Ammar Husain
Ammar Husain

Reputation: 1849

How to choose function implementation based on C++ version

I have redefined certain C++ function objects (STL functional) to provide constexpr operator() for them. I needed these functionals to get evaluated at compile time to use for template metaprogramming. C++14 provides constexpr equivalents for the STL functional library. Currently I am compiling code with C++11, but might eventually upgrade to C++14. How do I implement these such that if I upgrade to C++14, it would automatically pick the function objects from STL, rather than my custom implementation.
Here is how I have it so far:

namespace foo {
 template <class T = void>
 struct less {
   constexpr bool operator()(T const& lhs, T const& rhs) const { 
     return lhs < rhs;
   }
 };
}

EDIT: I know this could be potentially done with __cplusplus if I just alias my namespace with std. However that would be a bad solution since I would pollute the namespace foo for all other instances.

Upvotes: 1

Views: 560

Answers (2)

davmac
davmac

Reputation: 20661

You can use the __cplusplus preprocessor-based solution without polluting the foo namespace, something along the lines of:

namespace foo {
#if __cplusplus < 201402L
 template <class T = void>
 struct less {
   constexpr bool operator()(T const& lhs, T const& rhs) const { 
     return lhs < rhs;
   }
 };
#else
  using std::less;
#endif
}

This defines a custom version of foo::less for C++ versions older than '14, and creates a an alias (still usable as foo::less) to std::less for newer C++ versions.

(The constant 201402L comes from the standard itself. Compilers conforming to C++14 are required to set __cplusplus to at least this value).

The above code might result in using your custom implementation of less in cases where the compiler has only partial support for C++14, even if that partial support includes a constexpr-qualified std::less::operator(). Apparently this is true for the latest version of Visual Studio. I suggest that this isn't even worth worrying about; calls to the function should be inlined anyway, and the moment you compile with a properly conforming C++14 compiler, you'll get the exact (compilation-level) behavior that you wanted. Alternatively, you could extend the pre-processor logic (i.e. check for compiler-specific macros) to recognize specific compiler versions known to be sufficiently conformant.

Upvotes: 0

Cheers and hth. - Alf
Cheers and hth. - Alf

Reputation: 145419

Options, with the approach with probably least work and least impact on code, first:

  • Using the compiler's include file path to choose different versions of a header.
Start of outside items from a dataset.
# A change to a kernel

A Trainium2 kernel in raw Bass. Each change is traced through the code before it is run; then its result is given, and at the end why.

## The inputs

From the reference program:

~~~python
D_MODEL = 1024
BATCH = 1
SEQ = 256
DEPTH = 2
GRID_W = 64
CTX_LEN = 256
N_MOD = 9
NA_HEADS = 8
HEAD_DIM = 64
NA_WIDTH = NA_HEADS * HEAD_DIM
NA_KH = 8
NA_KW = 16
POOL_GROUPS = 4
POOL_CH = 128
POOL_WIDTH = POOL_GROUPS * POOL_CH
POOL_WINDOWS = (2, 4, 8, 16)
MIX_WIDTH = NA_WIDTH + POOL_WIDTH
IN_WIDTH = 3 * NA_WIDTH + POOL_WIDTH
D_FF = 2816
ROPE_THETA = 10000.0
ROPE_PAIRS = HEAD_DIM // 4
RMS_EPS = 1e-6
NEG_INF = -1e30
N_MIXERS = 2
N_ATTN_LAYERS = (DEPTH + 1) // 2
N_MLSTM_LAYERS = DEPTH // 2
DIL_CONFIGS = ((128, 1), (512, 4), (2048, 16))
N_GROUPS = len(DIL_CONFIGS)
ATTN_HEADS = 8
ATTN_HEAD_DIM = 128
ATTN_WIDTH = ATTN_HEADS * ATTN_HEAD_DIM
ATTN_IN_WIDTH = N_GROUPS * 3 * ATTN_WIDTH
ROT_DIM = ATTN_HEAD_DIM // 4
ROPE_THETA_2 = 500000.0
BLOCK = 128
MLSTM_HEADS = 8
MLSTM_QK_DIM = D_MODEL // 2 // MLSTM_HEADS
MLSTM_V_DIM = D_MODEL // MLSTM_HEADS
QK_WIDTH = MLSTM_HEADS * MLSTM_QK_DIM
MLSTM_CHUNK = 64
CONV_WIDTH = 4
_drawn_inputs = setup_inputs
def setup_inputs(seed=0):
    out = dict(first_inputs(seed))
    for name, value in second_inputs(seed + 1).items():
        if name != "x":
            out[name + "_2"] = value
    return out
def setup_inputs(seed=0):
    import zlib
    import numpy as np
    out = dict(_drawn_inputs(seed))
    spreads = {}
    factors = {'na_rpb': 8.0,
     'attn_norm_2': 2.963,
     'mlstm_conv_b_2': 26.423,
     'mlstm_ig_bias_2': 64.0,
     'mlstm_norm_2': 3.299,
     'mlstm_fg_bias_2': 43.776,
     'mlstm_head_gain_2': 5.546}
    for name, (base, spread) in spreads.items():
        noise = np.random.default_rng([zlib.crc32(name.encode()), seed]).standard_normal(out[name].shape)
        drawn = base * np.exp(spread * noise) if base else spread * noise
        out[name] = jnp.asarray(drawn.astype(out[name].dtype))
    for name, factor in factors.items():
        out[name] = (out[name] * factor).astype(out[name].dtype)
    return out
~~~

  • Compiler version sniffing and conditional compilation (e.g. #ifdef).

  • Wholesale code editing, possibly automated.

Compiler sniffing is pretty brittle, but is common.

It's generally not enough to just check the value of __cplusplus.


Using the compiler's include path you would for example first define a header <relops.hpp>, which just defines or names everything in terms of C++14 functionality, the default implementation, and place that in your regular header include directory.

And via your compiler's include path (e.g. CPATH for g++, and INCLUDE for Visual C++), if necessary for the particular compiler, you would direct it to first look for <relops.h> in some other directory for system-specific headers.

And this <relops.h> would define things itself, like in your presented code.


With conditional compilation you would instead determine the compiler and version based on macros such as __cplusplus, _MSC_VER, __GNUC__, something for Mac, possibly more. You would define some symbol as a result, e.g. IS_CPP14. Then you'd use #if IS_CPP14#else#endif.